La persistencia de la crisis de gobernabilidad, y por extensión de todas las actividades económicas y sociales, que padece Haití no pareciera, por ahora, tener fin. Todo amago de solución intentado hasta ahora ha fracasado ante el cada vez más insistente y amplio reclamo de la oposición demandando la renuncia del presidente Juvenel Moise, y la obstinada negativa de este a resignar el poder. La misma demorada intervención mediadora de los Estados Unidos no luce que haya logrado avances en sus gestiones. Sencillamente la situación se encuentra anclada en un punto muerto, pero en continua y peligrosa ebullición. Una especie de bomba de tiempo.
Es un problema que nos toca bien de cerca y nos está afectando en diversas formas. Y no es solo por la cercanía fronteriza que nos convierte en obligados y permanentes vecinos, en una especie de condominio isleño.
No se trata solo de la permanente amenaza de una poblada migratoria hacia nuestro territorio, que nos lleva a mantener un costoso y permanente operativo militar de seguridad fronteriza, con despliegue de miles de efectivos militares, apoyo artillero, armamento móvil y de vigilancia aérea con el uso de drones, a todo lo que se sumará ahora la ampliación de varios kilómetros adicionales de un muro de separación.
Atrapados entre el mar, tumba de tantos aventurados viajeros frustrados fugitivos huyendo de la cada vez más la angustiosa condición de vida precaria, hambre, inseguridad y desesperanza que prevalece en su país y este lado de la isla como única posibilidad de escapatoria, son limitadas sus opciones, y fácil suponer la más fácil de intentar y que ofrece menos riesgo.
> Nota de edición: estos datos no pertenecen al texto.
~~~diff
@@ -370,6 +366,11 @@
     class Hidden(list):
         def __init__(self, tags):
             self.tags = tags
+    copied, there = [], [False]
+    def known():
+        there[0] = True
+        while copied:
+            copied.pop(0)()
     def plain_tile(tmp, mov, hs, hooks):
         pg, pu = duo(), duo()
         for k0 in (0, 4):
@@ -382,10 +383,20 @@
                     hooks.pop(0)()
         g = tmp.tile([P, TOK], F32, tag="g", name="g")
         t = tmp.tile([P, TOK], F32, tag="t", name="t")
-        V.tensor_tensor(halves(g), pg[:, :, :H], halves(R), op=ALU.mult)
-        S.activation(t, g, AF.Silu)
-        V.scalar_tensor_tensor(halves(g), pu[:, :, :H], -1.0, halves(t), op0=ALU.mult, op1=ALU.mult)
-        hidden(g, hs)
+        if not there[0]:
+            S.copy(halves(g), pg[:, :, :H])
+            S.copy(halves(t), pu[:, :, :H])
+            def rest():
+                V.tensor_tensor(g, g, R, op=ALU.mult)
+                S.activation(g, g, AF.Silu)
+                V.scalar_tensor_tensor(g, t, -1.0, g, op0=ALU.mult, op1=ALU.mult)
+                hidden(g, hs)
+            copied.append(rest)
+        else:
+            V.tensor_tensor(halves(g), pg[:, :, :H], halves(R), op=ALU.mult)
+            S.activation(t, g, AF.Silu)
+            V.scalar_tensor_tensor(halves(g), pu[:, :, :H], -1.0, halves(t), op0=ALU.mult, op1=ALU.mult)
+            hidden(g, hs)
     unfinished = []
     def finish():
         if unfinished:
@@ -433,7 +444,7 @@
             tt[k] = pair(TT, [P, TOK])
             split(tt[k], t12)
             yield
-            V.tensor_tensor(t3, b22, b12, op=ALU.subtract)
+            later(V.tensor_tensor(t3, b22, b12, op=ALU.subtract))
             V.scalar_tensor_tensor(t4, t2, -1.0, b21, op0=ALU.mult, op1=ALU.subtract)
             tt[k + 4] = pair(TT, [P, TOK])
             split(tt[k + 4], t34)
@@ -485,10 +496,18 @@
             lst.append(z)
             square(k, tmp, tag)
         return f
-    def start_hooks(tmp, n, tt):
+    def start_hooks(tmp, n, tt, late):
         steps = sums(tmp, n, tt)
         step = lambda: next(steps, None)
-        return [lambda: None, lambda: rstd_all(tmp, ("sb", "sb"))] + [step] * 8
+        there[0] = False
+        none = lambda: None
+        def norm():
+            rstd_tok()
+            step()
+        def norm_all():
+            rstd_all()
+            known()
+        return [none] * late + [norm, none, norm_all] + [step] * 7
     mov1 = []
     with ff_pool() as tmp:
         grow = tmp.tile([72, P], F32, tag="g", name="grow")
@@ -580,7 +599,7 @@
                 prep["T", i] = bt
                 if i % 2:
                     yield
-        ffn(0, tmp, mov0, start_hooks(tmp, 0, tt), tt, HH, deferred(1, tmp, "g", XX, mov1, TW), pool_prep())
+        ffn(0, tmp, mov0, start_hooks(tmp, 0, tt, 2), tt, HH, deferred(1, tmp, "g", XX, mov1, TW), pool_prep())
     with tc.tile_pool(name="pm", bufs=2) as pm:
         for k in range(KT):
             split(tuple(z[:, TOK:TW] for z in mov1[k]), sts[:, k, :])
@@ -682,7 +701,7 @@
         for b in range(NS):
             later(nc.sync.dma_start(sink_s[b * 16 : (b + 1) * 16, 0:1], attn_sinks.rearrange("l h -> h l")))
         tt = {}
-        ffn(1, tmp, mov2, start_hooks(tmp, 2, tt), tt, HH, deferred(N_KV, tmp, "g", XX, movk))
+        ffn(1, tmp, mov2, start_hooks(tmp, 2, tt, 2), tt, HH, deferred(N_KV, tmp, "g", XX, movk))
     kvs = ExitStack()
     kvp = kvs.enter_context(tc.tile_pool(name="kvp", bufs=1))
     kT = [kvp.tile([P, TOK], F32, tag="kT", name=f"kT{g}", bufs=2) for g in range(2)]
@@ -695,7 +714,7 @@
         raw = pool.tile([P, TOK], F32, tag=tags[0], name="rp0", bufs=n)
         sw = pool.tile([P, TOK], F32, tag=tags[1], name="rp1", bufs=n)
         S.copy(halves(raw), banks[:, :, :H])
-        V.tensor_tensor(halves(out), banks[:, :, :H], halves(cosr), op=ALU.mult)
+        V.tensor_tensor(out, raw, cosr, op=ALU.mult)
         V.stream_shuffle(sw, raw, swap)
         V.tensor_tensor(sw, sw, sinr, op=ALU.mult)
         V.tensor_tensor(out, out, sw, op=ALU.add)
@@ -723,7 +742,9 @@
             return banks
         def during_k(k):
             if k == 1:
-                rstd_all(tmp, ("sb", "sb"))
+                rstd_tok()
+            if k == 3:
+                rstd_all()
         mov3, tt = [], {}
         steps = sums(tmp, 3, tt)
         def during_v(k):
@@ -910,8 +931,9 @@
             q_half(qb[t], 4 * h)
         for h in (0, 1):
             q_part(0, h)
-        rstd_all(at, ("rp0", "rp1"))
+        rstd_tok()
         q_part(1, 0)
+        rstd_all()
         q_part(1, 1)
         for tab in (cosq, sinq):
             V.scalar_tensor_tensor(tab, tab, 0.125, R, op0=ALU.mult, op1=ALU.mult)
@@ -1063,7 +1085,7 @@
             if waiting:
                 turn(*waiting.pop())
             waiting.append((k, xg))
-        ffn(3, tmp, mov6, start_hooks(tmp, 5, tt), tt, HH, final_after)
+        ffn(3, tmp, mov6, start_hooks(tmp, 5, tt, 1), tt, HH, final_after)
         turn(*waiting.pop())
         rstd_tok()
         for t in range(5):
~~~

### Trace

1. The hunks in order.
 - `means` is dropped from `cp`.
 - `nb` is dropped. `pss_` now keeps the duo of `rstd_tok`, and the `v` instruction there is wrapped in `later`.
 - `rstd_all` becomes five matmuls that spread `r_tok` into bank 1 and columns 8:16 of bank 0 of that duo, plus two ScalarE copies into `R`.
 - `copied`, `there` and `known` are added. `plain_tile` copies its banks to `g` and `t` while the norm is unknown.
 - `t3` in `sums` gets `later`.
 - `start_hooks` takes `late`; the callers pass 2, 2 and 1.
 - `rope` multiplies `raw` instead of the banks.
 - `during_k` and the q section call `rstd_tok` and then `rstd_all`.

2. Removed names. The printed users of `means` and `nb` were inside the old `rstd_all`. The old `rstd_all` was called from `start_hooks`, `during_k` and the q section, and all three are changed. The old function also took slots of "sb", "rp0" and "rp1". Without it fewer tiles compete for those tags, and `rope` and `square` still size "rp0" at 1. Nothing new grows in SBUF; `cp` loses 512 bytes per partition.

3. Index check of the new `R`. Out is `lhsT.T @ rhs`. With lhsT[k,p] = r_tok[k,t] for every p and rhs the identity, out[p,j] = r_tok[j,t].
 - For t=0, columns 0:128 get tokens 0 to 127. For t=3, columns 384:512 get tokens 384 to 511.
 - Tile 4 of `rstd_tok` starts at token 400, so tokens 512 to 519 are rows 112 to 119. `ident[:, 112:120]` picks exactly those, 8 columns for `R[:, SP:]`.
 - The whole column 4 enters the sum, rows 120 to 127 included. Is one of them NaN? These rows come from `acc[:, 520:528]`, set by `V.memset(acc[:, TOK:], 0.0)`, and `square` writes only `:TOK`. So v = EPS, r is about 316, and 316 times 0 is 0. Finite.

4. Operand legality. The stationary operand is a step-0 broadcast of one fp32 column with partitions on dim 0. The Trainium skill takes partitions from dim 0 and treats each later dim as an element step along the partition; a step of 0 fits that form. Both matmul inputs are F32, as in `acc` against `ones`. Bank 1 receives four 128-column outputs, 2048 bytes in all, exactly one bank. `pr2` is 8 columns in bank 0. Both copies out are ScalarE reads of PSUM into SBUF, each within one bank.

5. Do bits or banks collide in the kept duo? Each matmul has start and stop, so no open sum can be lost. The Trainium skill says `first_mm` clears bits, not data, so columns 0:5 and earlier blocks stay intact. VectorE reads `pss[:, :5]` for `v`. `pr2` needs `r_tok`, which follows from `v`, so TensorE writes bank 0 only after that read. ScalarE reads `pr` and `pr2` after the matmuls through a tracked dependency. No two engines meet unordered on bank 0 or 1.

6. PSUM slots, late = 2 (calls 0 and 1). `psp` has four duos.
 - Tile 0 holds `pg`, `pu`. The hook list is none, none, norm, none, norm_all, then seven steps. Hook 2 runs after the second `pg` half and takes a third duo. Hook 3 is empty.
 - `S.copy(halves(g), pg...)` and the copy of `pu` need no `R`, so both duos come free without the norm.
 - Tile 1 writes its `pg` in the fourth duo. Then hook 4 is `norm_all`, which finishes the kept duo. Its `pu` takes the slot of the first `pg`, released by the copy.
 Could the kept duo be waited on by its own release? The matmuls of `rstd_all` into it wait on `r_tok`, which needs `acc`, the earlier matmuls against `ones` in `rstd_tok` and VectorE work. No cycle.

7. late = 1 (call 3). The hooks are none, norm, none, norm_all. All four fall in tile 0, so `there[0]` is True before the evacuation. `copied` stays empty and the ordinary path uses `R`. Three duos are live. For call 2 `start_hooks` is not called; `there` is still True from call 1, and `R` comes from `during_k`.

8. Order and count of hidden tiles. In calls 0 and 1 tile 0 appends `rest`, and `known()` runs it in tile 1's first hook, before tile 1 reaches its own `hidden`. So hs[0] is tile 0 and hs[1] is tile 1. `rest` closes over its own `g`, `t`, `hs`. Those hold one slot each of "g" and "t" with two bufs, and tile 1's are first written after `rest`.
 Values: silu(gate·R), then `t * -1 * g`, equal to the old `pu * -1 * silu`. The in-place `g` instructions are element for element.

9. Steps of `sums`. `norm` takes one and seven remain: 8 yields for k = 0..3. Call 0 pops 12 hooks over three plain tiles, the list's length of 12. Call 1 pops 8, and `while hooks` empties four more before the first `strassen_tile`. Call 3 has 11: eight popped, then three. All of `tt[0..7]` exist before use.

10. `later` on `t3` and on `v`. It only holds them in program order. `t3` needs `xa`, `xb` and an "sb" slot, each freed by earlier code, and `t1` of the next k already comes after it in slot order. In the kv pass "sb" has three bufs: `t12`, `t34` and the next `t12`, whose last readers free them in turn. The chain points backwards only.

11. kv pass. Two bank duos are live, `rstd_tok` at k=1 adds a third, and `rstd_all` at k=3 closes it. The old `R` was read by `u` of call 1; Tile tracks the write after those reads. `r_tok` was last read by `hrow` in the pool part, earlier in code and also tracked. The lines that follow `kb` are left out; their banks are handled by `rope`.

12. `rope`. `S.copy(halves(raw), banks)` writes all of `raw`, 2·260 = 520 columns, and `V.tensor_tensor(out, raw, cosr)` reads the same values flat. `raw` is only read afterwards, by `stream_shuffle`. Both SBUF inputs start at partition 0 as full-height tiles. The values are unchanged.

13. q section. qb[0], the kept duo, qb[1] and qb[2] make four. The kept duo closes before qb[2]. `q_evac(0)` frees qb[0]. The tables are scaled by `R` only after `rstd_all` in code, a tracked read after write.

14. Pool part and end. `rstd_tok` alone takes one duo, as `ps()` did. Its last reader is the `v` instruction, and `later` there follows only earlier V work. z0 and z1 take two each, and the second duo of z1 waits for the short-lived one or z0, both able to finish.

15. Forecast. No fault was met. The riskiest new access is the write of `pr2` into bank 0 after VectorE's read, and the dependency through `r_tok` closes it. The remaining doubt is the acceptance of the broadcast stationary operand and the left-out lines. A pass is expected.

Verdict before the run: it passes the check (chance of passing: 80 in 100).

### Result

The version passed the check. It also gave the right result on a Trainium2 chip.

De ahí que pese a la extremada vigilancia fronteriza, hay quejas de que es visible una mayor presencia de indocumentados en nuestro territorio que han logrado burlar el celo militar y carentes de sitios de acogida, han estado improvisando acomodo invadiendo algunos parques y lugares de esparcimiento público, suscitando lógicas quejas.
Y por más que se quiera será también mayor la incursión de grupos que cruzan la porosa línea limítrofe para dedicarse a la tradicional tarea de depredar las zonas boscosas, en procura de madera para carbón que es el combustible que utilizan la mayoría de los hogares en un país donde la existencia de cocinas de gas resulta casi un privilegio, y cuyo suelo, totalmente arrasado, carece de capa vegetal.
El caso es que aparte lo anterior, y posiblemente en gran medida, por esa misma razón, Haití ha sido tradicionalmente un importante socio comercial de nuestro país, con un intercambio que, a despecho de algunas inconveniencias registradas en determinados momentos, hasta el presente ha arrojado un elevado superávit a favor de nuestras exportaciones.
Y como consecuencia de la crisis, estas han sufrido una reducción considerable en perjuicio de nuestros productores, que en el caso de algunos sectores han ocasionado fuertes pérdidas económicas. Tal el caso de los productores de huevos, que según cifras aportadas por el Ministro de Agricultura, Osmar Benítez, han visto descender sus ventas al mercado haitiano de 30 millones de unidades anuales a tan solo 10 durante el presente año.
La crisis haitiana, por consiguiente, golpea fuerte también de este lado. Y lo seguirá haciendo mientras persista, y en grado mayor, en la medida en que se agudice. El problema, por consiguiente, en gran medida es también nuestro problema. Uno al que las naciones más involucradas y obligadas a prestarle atención están volviendo las espaldas, como bien advirtió con justificado acento de queja en días recientes la embajadora Robin Berstein, señalando con sobrada razón que los Estados Unidos y la República Dominicana no podemos cargar solos con ese muerto.